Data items
■ ■ ■ ■ ■ ■ ■

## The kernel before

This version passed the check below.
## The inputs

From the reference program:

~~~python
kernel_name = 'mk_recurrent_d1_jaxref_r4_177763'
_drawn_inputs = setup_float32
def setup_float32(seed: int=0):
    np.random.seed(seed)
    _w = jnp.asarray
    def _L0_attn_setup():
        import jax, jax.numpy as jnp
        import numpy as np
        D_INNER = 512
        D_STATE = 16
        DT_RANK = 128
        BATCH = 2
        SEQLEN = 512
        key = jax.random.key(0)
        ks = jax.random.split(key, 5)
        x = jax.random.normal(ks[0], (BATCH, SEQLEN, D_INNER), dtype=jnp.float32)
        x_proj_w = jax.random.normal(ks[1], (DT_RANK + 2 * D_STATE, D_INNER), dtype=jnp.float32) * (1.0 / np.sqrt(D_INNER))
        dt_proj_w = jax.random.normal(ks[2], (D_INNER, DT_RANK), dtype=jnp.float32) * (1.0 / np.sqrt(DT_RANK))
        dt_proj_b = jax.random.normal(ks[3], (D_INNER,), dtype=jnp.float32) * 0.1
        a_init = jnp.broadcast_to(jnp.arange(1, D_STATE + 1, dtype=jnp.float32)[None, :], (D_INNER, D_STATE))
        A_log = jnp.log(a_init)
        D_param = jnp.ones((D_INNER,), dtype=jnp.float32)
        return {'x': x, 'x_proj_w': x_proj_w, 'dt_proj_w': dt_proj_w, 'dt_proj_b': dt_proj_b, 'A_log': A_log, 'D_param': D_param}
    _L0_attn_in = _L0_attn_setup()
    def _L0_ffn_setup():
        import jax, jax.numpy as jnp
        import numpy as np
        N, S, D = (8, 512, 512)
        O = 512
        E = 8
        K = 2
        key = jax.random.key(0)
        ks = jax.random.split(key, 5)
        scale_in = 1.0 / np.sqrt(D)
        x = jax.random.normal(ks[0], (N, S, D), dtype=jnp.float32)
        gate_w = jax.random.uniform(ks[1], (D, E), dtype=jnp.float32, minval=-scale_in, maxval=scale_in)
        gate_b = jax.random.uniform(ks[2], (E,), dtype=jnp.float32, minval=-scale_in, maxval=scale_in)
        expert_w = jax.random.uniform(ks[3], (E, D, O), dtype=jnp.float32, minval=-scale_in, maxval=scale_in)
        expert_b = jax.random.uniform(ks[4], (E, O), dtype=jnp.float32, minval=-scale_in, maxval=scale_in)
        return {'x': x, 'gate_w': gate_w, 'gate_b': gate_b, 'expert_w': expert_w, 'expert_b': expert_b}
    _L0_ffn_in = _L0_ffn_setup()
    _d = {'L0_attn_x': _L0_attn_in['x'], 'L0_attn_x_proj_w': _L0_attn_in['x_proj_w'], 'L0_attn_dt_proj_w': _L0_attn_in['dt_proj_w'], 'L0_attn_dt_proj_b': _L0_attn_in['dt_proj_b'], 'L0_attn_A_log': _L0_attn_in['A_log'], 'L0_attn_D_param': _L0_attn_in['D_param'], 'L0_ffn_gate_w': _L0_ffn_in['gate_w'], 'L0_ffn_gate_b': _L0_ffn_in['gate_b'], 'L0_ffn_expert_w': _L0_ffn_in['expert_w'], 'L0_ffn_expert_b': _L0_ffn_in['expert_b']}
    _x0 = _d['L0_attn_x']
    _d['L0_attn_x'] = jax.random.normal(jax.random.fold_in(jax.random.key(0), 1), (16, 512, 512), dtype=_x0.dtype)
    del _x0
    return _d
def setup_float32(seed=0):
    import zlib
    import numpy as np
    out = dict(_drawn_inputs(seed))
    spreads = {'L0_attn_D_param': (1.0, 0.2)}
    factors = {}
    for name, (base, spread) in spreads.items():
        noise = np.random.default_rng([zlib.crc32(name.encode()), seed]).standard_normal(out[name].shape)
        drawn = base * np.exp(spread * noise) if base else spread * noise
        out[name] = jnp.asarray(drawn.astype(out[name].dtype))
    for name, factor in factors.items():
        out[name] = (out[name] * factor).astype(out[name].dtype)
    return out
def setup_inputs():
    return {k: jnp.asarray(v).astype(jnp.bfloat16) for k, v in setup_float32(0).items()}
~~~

■ ■ ■ ■ ■ ■ ■

YOUR ASSIGNMENT –
Every line in the entries above that has the word "base" should be identified and copied.

ANSWER BOX –
    for name, (base, spread) in spreads.items():
        drawn = base * np.exp(spread * noise) if base else spread * noise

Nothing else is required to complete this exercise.